EXERCISE DIRECTIONS: Working from the records below, repeat exactly the lines starting at the line that contains "LAST_ROWS = 98)." and ending at the line that contains "[P,32] F32 (128", inclusive.

BEGIN RECORDS TO USE

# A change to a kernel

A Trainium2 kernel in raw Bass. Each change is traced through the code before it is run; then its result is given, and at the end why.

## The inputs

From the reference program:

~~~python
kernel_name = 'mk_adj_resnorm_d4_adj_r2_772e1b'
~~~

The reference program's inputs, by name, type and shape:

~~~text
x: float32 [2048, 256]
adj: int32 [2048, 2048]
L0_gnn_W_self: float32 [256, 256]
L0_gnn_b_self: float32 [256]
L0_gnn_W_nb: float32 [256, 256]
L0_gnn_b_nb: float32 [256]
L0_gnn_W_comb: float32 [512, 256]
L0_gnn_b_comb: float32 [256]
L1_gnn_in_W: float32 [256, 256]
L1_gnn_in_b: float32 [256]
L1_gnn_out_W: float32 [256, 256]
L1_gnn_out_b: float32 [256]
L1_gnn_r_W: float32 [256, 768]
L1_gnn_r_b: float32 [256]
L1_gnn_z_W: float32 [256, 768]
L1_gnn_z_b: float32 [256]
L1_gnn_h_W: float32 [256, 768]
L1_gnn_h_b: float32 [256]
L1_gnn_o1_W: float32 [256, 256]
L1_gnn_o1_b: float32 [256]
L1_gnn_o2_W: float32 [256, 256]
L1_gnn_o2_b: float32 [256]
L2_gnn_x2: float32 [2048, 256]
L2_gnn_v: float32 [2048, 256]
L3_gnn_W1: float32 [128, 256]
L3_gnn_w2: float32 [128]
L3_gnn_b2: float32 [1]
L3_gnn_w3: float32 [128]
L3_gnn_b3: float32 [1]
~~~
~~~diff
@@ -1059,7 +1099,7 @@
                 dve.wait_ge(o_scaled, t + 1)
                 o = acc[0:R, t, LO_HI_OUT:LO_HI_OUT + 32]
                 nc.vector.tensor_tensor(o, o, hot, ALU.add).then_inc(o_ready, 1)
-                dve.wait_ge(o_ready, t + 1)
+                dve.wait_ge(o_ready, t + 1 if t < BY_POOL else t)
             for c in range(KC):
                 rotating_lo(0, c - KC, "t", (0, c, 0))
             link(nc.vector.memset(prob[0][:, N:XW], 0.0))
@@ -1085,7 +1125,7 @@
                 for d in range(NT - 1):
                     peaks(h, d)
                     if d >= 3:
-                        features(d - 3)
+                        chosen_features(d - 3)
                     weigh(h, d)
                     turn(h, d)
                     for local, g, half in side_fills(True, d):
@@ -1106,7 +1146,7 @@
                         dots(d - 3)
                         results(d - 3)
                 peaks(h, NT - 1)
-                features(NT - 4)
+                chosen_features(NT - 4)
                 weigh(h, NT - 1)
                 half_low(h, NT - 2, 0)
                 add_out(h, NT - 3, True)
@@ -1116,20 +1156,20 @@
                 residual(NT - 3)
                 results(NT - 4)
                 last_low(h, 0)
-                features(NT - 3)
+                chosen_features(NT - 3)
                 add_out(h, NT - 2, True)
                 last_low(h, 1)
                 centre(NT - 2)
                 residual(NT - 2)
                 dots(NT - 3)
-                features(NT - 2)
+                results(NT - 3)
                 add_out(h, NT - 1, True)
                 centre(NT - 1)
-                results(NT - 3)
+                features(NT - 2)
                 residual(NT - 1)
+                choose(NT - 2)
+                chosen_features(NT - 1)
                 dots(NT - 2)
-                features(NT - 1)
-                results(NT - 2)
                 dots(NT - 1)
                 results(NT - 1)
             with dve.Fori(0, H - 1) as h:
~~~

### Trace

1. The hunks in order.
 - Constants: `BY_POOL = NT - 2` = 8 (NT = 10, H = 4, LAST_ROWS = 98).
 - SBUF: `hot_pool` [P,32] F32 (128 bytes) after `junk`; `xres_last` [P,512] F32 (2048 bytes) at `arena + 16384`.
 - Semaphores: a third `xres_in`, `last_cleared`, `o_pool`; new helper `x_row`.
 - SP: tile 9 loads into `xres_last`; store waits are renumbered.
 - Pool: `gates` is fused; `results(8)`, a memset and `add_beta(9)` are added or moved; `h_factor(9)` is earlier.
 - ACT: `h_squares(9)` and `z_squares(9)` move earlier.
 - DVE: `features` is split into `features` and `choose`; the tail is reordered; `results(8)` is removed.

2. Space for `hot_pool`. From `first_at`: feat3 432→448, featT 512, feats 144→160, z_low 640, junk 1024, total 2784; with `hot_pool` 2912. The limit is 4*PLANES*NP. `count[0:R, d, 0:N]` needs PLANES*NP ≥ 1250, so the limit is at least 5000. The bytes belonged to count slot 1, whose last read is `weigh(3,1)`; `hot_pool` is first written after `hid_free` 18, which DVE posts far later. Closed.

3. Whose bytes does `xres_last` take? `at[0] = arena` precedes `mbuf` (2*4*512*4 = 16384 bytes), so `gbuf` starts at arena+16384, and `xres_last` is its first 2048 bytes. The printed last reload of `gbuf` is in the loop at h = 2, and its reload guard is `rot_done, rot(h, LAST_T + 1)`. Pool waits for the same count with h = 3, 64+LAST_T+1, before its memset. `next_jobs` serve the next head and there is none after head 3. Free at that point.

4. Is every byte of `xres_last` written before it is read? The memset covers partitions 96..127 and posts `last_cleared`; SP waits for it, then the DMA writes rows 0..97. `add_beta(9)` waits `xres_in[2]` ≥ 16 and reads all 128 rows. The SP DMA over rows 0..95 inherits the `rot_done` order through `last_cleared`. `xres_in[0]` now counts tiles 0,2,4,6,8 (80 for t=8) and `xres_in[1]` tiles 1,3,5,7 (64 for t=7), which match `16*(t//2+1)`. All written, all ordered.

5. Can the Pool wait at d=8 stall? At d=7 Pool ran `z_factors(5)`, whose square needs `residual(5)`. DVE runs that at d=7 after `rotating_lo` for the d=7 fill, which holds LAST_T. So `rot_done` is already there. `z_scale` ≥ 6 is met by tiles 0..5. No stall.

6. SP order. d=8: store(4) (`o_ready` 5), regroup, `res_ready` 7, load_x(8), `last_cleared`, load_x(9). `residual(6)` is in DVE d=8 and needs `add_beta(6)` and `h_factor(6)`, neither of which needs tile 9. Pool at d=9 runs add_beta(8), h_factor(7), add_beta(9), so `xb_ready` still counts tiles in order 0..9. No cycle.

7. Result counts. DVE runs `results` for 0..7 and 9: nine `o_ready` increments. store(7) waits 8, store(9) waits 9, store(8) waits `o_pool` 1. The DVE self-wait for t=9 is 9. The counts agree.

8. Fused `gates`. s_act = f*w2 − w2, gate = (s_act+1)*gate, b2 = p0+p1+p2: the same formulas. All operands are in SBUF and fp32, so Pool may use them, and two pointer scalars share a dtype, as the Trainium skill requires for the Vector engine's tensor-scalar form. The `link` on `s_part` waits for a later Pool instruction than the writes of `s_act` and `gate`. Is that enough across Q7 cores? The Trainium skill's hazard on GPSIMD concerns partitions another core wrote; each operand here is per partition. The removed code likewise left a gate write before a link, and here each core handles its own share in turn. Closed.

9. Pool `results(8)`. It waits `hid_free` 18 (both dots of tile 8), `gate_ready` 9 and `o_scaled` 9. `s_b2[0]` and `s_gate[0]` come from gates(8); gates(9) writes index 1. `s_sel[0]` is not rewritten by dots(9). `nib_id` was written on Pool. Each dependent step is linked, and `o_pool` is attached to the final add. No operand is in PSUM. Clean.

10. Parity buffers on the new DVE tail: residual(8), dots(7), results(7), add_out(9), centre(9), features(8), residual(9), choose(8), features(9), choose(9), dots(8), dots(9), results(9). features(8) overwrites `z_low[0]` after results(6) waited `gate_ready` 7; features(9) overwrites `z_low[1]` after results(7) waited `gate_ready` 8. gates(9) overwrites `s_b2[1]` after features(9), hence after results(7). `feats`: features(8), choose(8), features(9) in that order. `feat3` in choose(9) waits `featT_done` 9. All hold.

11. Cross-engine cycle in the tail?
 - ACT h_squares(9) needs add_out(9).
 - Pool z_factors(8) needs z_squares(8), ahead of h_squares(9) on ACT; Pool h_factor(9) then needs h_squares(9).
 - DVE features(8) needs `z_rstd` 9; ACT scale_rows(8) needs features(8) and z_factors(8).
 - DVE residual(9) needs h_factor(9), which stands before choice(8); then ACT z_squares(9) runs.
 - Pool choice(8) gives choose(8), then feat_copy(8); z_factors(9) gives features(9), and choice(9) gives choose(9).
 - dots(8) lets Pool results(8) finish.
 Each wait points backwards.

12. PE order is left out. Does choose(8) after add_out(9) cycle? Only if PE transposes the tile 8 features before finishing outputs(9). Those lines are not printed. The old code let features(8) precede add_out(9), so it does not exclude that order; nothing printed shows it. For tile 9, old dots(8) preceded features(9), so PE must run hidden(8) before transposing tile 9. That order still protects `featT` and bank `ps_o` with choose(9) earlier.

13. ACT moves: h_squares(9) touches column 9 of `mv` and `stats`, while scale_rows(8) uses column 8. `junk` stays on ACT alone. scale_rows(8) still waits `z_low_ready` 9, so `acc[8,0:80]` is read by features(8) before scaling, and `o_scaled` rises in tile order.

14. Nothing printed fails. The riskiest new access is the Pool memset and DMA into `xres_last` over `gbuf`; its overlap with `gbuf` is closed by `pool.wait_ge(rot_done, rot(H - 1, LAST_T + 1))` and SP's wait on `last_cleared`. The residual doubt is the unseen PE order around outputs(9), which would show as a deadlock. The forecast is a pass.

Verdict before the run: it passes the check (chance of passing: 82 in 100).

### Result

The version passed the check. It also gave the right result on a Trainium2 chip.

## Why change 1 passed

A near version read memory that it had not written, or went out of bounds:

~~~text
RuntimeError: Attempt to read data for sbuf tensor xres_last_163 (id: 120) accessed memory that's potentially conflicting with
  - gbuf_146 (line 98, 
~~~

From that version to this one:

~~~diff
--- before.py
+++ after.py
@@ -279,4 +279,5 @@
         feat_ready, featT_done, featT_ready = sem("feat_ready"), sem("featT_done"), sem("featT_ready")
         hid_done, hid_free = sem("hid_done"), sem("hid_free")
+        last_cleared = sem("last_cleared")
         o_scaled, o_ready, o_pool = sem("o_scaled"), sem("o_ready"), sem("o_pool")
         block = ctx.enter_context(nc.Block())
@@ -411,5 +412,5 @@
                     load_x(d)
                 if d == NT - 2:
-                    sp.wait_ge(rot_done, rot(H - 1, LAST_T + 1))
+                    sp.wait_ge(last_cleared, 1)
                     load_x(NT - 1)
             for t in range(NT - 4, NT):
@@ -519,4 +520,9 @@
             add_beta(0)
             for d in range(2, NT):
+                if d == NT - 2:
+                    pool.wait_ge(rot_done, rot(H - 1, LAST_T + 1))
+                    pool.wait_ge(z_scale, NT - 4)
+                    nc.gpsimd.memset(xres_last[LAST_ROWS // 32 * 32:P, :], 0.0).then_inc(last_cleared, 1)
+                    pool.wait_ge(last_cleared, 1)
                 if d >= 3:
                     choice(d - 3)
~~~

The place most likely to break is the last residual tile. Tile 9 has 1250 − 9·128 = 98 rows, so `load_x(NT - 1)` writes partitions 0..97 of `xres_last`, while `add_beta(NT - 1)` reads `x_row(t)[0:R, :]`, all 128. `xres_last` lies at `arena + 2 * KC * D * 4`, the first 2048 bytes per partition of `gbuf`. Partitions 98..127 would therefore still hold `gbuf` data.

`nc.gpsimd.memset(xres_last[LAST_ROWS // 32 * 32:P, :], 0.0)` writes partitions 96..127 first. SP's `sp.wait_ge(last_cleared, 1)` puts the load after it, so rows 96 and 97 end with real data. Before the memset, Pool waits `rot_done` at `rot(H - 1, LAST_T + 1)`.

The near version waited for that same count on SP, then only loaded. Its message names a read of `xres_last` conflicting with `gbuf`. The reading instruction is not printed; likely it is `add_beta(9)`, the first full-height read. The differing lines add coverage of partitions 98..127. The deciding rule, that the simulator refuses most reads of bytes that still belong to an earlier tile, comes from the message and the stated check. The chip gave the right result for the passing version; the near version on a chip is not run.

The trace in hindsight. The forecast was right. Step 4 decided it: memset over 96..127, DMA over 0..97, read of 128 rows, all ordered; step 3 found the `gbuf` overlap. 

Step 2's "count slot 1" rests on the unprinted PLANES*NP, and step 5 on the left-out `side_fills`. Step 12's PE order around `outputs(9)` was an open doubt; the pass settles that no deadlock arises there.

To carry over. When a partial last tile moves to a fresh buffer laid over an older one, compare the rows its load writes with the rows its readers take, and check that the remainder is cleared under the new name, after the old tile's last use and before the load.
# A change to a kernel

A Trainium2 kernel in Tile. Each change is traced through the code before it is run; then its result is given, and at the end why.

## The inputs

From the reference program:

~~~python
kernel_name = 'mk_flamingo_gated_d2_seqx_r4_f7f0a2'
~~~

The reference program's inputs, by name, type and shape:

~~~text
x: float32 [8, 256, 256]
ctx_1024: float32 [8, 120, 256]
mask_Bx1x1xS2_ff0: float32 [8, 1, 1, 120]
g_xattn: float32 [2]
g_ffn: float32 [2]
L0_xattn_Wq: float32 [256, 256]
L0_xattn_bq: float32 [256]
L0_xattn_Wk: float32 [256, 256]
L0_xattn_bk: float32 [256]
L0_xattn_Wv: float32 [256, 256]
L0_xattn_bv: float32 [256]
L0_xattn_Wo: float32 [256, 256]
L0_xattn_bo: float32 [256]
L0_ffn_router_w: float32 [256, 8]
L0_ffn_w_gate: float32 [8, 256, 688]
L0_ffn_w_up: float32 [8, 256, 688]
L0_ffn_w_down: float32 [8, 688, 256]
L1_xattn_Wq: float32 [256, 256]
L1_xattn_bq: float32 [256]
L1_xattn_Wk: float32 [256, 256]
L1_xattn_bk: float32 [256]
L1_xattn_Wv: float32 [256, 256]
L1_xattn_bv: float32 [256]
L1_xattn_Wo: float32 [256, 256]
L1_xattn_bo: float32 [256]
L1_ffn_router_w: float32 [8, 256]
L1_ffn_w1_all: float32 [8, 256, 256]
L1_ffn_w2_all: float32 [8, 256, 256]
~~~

END RECORDS TO USE

ANSWER BOX:
 - Constants: `BY_POOL = NT - 2` = 8 (NT = 10, H = 4, LAST_ROWS = 98).
 - SBUF: `hot_pool` [P,32] F32 (128 bytes) after `junk`; `xres_last` [P,512] F32 (2048 bytes) at `arena + 16384`.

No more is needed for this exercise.